Élection au Japon: Takaichi vise 300 sièges pour verrouiller durablement le pouvoir

Élection au Japon: Takaichi vise 300 sièges pour verrouiller durablement le pouvoir

Les Japonais sont appelés aux urnes ce dimanche pour des élections législatives anticipées à fort enjeu politique. En dissolvant la Chambre basse en janvier dernier, la Première ministre Sanae Takaichi a pris un pari risqué : transformer sa popularité personnelle en un mandat politique solide pour relancer un Parti libéral-démocrate (PLD) fragilisé par les scandales et l’usure du pouvoir.

Première femme à diriger durablement le gouvernement japonais, Takaichi mise sur son image de dirigeante énergique, nationaliste assumée et proche des préoccupations d’une jeunesse inquiète pour l’avenir économique du pays. Mais derrière cette popularité se cache une réalité plus complexe : le PLD, qui domine la vie politique japonaise depuis près de soixante-dix ans, traverse l’une de ses périodes les plus délicates, affaibli par des affaires de financement illégal et une défiance croissante de l’opinion publique.

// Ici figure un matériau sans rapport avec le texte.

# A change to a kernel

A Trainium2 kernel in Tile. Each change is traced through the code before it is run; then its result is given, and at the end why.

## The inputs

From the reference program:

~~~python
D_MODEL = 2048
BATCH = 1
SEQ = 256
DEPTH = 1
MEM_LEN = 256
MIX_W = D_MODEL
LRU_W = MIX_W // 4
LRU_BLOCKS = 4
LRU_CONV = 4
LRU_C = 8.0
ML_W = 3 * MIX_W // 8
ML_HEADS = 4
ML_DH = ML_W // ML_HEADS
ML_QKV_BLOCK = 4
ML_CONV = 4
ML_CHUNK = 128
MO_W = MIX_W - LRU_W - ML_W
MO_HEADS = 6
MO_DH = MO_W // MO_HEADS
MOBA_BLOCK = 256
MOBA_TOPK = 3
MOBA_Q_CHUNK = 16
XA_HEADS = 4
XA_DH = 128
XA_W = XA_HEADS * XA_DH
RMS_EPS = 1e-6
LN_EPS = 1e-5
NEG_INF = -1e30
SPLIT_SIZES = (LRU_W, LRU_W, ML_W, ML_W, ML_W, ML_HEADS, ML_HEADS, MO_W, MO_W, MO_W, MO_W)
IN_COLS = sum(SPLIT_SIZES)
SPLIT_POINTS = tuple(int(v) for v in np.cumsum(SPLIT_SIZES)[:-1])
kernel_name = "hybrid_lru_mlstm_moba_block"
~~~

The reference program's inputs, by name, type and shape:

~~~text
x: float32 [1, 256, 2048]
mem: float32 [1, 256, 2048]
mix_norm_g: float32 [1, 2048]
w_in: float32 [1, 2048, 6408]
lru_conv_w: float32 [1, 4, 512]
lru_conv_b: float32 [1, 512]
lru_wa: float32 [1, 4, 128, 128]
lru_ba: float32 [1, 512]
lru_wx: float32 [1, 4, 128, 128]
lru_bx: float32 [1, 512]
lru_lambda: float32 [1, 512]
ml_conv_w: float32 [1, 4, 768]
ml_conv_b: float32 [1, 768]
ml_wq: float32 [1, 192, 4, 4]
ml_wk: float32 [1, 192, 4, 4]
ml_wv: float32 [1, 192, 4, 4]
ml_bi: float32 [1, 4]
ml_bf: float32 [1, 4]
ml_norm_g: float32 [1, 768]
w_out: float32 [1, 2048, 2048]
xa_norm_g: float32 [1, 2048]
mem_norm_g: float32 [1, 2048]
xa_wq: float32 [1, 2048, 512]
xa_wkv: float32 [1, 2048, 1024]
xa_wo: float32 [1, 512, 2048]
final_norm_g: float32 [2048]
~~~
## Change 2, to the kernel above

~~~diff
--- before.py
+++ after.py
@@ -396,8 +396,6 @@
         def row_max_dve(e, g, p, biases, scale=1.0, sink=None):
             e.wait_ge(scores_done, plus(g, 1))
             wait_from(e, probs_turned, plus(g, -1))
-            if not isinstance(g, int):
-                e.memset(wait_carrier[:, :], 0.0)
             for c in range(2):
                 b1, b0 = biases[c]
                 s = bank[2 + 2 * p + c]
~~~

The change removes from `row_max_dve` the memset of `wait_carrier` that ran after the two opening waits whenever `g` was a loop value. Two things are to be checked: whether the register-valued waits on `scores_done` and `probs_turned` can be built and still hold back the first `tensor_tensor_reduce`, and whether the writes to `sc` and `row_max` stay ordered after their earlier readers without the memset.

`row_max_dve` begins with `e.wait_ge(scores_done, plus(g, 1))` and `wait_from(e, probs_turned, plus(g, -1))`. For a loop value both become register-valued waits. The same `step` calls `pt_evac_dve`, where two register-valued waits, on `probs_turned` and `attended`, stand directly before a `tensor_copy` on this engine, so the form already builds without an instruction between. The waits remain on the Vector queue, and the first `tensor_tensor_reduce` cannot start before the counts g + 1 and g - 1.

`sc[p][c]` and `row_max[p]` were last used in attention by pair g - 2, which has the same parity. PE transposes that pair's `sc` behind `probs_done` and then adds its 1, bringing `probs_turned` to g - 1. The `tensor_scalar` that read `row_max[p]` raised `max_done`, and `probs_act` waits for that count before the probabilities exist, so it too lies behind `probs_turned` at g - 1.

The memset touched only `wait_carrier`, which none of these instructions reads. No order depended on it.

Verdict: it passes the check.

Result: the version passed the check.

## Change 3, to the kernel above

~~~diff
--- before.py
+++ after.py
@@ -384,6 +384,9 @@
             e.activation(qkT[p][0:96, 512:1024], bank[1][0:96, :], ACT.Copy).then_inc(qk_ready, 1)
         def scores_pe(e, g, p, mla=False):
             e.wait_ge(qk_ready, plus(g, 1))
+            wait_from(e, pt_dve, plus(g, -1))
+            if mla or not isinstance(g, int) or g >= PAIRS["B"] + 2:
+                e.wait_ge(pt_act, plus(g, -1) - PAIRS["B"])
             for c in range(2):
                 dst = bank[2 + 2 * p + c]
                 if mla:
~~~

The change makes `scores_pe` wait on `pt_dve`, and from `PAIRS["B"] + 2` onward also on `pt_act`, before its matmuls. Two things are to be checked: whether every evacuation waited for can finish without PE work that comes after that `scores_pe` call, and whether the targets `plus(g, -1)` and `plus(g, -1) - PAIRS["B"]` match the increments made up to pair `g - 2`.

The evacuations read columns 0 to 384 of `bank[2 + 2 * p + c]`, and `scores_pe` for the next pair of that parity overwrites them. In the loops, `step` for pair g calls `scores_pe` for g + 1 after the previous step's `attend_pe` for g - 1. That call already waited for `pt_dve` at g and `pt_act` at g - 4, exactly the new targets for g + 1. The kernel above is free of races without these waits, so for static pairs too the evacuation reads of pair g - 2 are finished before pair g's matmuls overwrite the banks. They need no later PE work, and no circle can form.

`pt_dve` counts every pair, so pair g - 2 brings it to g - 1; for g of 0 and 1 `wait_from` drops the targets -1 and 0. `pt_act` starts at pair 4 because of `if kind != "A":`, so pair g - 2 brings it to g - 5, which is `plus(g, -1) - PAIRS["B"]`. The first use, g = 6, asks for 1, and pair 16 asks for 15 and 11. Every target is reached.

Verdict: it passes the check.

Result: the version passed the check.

Selon les derniers sondages, le PLD devrait néanmoins conserver largement sa majorité. Les instituts d’opinion estiment que le parti pourrait atteindre, avec son allié de coalition – le Parti de l’innovation japonais – entre 280 et 310 sièges sur les 465 que compte la Chambre basse. Un tel résultat permettrait à la coalition gouvernementale d’obtenir une majorité des deux tiers, seuil stratégique qui autorise le passage en force de certains textes malgré l’opposition de la Chambre haute.

Une victoire de cette ampleur représenterait le meilleur score du PLD depuis l’ère Shinzo Abe en 2017. Mentor politique de Takaichi, Abe demeure une figure tutélaire du conservatisme japonais, dont l’assassinat en 2022 a profondément marqué le pays. Takaichi se revendique ouvertement de son héritage : renforcement de l’armée, réforme constitutionnelle, discours nationaliste et ligne dure face à la Chine et à la Corée du Nord.

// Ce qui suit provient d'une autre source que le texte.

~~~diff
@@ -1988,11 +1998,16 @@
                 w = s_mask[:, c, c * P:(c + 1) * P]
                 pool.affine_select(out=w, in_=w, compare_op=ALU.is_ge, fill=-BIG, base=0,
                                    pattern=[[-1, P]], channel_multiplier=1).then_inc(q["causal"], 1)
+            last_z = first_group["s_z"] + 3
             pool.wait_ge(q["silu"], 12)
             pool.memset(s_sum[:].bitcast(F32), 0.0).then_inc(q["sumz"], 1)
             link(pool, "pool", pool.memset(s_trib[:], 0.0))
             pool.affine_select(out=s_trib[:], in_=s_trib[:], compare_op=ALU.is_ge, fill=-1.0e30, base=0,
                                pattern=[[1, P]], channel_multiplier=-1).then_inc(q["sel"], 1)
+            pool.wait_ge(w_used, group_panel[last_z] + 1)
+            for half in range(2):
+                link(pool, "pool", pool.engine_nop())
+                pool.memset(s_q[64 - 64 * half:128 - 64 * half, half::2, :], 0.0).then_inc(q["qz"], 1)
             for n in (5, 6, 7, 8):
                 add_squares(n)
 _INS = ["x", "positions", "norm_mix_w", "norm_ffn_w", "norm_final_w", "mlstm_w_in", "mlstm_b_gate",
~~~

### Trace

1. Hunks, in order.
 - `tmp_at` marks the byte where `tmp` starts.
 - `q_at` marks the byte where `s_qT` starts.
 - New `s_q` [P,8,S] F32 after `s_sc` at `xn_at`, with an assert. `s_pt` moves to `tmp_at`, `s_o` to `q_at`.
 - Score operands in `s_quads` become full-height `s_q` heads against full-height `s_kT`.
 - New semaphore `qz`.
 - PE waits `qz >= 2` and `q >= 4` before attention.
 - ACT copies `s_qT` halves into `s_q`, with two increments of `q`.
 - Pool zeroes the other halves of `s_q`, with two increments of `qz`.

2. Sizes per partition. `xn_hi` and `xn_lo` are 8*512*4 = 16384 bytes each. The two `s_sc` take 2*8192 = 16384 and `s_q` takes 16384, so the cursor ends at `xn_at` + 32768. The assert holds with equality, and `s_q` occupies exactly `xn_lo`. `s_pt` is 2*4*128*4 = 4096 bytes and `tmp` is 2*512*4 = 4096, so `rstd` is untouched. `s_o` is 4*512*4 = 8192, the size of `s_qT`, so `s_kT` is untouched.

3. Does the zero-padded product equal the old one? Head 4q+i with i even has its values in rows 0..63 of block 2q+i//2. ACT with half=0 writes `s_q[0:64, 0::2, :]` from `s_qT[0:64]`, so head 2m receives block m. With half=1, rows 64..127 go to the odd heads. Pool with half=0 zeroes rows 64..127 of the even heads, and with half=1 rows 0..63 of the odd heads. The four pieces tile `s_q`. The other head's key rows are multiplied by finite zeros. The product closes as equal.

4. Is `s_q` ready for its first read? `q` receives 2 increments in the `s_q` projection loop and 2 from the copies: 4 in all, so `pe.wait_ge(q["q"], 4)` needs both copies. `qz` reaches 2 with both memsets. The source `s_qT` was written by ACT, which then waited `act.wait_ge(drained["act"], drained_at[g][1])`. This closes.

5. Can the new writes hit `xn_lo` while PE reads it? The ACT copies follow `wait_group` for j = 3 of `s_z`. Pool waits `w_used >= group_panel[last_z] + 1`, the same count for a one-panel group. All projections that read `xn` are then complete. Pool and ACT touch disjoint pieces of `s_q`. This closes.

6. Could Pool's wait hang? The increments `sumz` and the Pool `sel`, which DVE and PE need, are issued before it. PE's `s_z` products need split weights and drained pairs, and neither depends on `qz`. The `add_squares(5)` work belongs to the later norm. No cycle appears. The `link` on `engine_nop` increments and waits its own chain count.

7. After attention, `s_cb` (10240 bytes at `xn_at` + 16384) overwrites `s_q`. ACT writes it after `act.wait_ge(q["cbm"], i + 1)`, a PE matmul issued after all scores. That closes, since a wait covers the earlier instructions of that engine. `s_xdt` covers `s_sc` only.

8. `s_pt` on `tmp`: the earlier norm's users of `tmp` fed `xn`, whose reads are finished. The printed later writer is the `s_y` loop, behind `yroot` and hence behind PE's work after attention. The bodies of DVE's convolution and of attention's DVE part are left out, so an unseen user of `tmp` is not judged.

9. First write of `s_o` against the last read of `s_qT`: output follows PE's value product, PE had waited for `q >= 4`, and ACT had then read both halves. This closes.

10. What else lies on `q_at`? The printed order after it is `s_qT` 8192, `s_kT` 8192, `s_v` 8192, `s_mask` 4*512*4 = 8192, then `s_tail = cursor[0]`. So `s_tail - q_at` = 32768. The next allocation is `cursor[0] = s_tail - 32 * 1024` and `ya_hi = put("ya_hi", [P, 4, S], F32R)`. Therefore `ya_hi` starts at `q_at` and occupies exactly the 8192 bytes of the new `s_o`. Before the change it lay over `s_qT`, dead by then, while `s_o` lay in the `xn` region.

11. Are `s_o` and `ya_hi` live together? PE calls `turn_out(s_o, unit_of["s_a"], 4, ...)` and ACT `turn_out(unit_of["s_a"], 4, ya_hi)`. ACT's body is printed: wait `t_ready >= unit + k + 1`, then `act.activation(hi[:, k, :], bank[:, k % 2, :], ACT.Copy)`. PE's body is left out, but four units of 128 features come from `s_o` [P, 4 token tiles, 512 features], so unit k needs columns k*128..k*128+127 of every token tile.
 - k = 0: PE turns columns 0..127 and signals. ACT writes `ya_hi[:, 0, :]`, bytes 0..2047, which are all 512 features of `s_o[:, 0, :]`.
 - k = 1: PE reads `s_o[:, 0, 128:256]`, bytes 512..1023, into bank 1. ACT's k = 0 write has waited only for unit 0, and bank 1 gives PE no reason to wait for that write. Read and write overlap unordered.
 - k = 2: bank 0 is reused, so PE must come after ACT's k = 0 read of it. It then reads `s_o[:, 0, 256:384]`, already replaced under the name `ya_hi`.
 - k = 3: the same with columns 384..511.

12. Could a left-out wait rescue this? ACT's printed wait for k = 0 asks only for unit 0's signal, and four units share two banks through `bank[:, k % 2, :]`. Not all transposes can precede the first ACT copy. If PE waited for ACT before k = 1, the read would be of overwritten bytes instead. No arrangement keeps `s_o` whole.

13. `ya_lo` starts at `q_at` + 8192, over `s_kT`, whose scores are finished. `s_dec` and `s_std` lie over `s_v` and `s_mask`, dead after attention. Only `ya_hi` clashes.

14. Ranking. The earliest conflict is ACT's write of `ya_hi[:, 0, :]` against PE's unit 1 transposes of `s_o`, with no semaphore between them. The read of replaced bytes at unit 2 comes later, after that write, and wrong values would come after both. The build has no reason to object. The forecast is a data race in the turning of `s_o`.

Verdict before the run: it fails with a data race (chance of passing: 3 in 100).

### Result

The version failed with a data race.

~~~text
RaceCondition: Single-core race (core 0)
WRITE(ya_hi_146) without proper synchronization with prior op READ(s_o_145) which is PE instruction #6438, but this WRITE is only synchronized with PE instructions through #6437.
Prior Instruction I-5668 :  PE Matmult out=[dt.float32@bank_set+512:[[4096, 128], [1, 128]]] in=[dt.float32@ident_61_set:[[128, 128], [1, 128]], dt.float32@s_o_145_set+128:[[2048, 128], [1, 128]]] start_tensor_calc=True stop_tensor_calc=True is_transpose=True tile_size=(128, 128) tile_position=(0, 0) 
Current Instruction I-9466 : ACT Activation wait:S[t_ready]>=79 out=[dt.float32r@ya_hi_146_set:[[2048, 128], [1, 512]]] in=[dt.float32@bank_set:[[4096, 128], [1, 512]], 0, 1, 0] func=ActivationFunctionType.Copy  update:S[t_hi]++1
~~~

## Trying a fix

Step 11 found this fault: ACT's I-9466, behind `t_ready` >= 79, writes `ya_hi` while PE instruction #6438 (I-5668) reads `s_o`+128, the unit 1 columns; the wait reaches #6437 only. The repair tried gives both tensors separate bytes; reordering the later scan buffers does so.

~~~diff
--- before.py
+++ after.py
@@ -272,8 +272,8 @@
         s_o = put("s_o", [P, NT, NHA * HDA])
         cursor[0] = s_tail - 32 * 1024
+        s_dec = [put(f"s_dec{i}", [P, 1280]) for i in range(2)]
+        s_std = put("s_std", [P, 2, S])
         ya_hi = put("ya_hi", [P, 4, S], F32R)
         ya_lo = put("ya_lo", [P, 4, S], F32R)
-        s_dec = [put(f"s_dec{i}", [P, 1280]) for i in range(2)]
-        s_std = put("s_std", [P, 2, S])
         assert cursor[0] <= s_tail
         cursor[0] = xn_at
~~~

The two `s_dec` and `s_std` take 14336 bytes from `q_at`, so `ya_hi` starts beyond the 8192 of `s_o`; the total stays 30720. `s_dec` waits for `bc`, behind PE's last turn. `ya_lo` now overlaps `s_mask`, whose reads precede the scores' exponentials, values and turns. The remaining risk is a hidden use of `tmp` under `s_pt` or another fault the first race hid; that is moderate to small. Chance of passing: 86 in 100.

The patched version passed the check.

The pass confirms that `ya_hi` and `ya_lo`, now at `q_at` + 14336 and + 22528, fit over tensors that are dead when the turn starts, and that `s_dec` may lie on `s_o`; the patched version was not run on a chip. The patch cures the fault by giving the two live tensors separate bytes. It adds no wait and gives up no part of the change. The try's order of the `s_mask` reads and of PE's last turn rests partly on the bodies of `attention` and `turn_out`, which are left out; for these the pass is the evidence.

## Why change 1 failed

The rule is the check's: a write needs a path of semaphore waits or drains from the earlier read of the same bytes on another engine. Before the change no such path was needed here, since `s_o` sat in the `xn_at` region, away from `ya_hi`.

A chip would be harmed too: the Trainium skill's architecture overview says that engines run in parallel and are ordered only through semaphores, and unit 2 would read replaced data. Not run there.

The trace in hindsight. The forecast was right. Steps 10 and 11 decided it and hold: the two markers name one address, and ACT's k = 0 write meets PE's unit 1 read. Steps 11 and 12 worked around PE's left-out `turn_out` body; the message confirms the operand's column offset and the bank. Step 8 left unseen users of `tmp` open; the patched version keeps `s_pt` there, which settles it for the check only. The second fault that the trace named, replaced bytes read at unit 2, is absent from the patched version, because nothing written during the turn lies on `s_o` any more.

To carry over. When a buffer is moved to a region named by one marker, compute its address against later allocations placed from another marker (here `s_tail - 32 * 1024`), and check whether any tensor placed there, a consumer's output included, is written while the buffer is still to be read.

Face au PLD, l’opposition peine toujours à s’unir. La nouvelle Alliance réformiste centriste, censée incarner une alternative crédible, souffre d’un manque de leadership et d’un programme jugé flou. À l’extrême droite, le parti Sanseito tente de capter la colère sociale, mais reste marginal à l’échelle nationale.

Cette faiblesse structurelle de l’opposition explique en grande partie la domination persistante du PLD, malgré la lassitude d’une partie de l’électorat. Le taux de participation, historiquement faible au Japon, sera un indicateur clé : une abstention élevée pourrait masquer une victoire en trompe-l’œil pour le pouvoir.

Sanae Takaichi ne cache pas l’enjeu personnel de ce scrutin. Elle a promis de démissionner si le PLD n’obtenait pas la majorité absolue, transformant l’élection en véritable plébiscite sur son leadership. En cas de large victoire, elle disposerait d’un boulevard politique pour imposer son agenda : augmentation du budget militaire, réforme de la Constitution pacifiste, durcissement migratoire et politique économique plus protectionniste.

Pour ses partisans, elle incarne le renouveau d’un Japon fort et souverain. Pour ses détracteurs, elle représente un glissement inquiétant vers une droite nationaliste autoritaire, susceptible d’isoler le pays sur la scène internationale.